Portrayed by Kelly Rowan, she is married to Sandy Cohen, the mother of Seth, adoptive mother of Ryan, and former CFO of her father's (Caleb Nichol) real estate company, the Newport Group. Before she met Sandy she dated and grew up with Jimmy Cooper father of Marissa Cooper, with whom she remains friends. Kirsten was very suspicious of Sandy's decision to bring Ryan into her home in the pilot episode, but in the third episode, she and Seth take Ryan back home after he is beaten in the juvenile detention center. By the end of the episode, Ryan's biological mother, Dawn Atwood, asks Kirsten to adopt Ryan, figuring he is better off in Newport than returning to Chino. She has had trouble with alcohol, which was triggered by the failing deteriorating relationship between her and her father, and had an abortion early in her life, which belonged to Jimmy. Kirsten continues to open a dating service with Julie, and becomes a mother of three at the end of the fourth season. The character's politics and lifestyle are more conservative than her husband's. Kelly Rowan described the character as seemingly more "together" than herself during an interview.

===Ryan Atwood===

Portrayed by Ben McKenzie, a troubled teenager from Chino who is brought into the privileged community of Newport Beach, California after his mother, Dawn Atwood, throws him out of their family home. Ryan is subsequently taken in by his public defender, Sandy Cohen. He forms fast bonds with the entire Cohen family, especially Sandy's son Seth, as well as an extreme attachment to the girl next door, Marissa Cooper.
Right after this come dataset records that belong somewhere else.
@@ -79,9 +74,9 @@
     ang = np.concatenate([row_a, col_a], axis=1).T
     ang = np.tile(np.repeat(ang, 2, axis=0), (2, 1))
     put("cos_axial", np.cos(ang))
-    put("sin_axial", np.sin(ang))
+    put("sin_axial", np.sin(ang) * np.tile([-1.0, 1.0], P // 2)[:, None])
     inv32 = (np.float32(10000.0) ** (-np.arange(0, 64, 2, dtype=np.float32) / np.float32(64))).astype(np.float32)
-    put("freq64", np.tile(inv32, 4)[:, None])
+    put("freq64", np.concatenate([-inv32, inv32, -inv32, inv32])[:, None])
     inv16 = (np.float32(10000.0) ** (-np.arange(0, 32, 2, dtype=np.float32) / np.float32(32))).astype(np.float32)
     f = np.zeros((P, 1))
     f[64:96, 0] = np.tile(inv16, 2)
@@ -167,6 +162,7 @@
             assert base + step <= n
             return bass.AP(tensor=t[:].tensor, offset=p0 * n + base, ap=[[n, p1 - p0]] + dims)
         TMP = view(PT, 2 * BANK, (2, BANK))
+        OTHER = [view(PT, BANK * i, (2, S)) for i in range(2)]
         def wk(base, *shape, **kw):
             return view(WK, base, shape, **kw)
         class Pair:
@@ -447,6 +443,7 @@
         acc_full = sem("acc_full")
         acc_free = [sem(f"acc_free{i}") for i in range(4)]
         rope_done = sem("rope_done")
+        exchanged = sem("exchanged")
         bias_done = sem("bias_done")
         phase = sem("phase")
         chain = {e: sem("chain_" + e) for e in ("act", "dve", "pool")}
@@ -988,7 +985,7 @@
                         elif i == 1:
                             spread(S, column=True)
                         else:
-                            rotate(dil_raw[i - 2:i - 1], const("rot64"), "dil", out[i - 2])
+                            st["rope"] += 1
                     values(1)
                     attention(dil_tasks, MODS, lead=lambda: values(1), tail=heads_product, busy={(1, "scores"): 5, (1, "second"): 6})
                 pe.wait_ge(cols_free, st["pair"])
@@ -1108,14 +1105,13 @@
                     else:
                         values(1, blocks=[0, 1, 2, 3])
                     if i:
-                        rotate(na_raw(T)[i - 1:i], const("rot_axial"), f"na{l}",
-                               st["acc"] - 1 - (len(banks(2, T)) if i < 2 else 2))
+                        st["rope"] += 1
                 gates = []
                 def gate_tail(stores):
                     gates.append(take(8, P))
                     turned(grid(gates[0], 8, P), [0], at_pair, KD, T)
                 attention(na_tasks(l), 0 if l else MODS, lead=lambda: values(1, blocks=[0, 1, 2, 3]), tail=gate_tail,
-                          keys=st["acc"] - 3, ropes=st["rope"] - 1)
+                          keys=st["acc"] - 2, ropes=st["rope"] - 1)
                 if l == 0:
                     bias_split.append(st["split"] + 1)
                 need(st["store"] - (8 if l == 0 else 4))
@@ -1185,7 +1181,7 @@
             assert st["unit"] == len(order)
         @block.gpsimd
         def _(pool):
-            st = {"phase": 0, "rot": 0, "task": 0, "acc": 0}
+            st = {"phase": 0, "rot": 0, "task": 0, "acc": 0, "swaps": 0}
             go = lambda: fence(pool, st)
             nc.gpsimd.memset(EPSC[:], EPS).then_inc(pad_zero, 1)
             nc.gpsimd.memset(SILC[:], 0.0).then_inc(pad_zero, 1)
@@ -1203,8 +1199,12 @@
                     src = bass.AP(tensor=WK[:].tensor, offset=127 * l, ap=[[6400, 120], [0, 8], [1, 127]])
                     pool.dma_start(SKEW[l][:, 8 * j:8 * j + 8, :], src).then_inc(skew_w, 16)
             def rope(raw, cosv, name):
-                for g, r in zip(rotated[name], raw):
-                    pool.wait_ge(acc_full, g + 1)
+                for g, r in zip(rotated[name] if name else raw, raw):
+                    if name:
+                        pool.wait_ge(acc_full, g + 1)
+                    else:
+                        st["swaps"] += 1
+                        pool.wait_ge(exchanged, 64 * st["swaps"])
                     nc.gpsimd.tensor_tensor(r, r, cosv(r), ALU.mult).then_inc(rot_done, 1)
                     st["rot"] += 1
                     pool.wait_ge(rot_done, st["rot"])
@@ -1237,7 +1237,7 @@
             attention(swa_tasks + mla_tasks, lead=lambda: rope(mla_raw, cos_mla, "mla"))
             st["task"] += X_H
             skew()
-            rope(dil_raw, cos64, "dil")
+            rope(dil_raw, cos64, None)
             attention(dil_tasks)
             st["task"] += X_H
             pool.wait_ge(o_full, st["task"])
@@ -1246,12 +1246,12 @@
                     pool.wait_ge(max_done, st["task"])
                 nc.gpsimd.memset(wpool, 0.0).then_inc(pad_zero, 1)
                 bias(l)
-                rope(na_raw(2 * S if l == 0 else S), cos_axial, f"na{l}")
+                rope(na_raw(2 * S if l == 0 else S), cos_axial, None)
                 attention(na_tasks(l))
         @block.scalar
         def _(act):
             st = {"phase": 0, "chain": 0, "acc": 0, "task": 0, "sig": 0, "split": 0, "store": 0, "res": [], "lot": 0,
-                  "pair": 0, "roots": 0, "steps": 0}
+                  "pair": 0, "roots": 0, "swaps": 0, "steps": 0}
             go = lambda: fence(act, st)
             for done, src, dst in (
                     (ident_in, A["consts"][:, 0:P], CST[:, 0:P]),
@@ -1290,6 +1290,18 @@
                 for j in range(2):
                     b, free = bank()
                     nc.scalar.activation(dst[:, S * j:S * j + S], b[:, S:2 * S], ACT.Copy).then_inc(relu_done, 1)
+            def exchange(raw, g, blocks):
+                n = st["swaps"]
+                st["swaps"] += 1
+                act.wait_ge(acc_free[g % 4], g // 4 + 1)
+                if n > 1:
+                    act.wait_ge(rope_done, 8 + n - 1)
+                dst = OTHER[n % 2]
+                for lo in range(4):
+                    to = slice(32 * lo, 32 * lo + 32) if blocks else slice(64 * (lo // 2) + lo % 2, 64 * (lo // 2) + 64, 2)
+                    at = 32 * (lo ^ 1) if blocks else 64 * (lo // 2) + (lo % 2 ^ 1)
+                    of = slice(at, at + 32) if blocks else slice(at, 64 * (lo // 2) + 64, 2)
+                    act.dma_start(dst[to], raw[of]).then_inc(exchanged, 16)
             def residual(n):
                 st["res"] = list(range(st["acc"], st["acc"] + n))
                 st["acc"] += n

Ryan slowly finds himself a place within his new materialistic society, and makes of the most of his situation by not only completing high school, but also continuing on to university. Casting director Patrick Rush found the role of Ryan Atwood particularly hard to cast and only invited Ben McKenzie to an audition after Fox had made them aware of the young actor after his unsuccessful audition for a UPN sitcom. Rush said, "When Benjamin [McKenzie] came in, he wasn't physically what Josh had envisioned, but he inhabited the character unlike anyone we had seen. I think that the character of Ryan is a kid that always seems a little lost and has a sense of mystery and danger; Benjamin has all those qualities." Chad Michael Murray was originally offered the role of Ryan Atwood but turned it down for the lead role of Lucas Scott on One Tree Hill.

===Marissa Cooper===

Portrayed by Mischa Barton, throughout the series Marissa is frequently battling with drugs and alcohol, including nearly killing herself on a trip in Mexico with her friends. Marissa's relationships with her parents, boyfriends, and classmates are often tumultuous. She is Summer's best friend and Ryan's on-and-off love interest. Marissa is portrayed as a "spoiled girl who adjusts to being poor". The casting director referred to Marissa as "a girl stuck in the trappings of her life who seemed older than her actual age." Mischa Barton left the series at the end of season three when her character was subsequently written off by being killed in a car accident. Commenting on her departure, Barton said, "My character has been through so, so much and there's really nothing more left for her to do."

===Seth Cohen===

Portrayed by Adam Brody, the awkward adolescent son of Sandy and Kirsten Cohen. He is known for his quick quips, comic book fascination, and pop-culture references. He is also the love interest of Summer Roberts, on whom he had a crush on since third grade. Seth has been called a "Jewish nerd into obscure emo bands", who "starts dating a gorgeous, popular virgin." The New York Times characterised Seth as "eccentric and literate, Seth professes actual wanderlust [...] The show's press materials maintain that he's an existential hero along the lines of Holden Caulfield." Adam Brody's portrayal of Seth was well received and is considered one of the overall highlights of the series.

===Luke Ward===

Portrayed by Chris Carmack, Marissa's first boyfriend and regular cast member for most of the first season. Luke is initially the main antagonist of the series, coining the series famous "Welcome to the O.C., bitch!" line during a fight with Ryan in the premiere episode. However, he later becomes the main "comic punching bag" for the other characters after he and Ryan are begrudgingly paired together for a school project. They bond over cars when Luke takes him to his father's dealership to see the latest sports car models but catch Luke's father Carson kissing another man. When his father comes out, the once popular Luke falls out of favor with his clique and finds himself on the bottom of the social ladder for the first time. Ryan, Seth and Marissa then take him in as one of their own.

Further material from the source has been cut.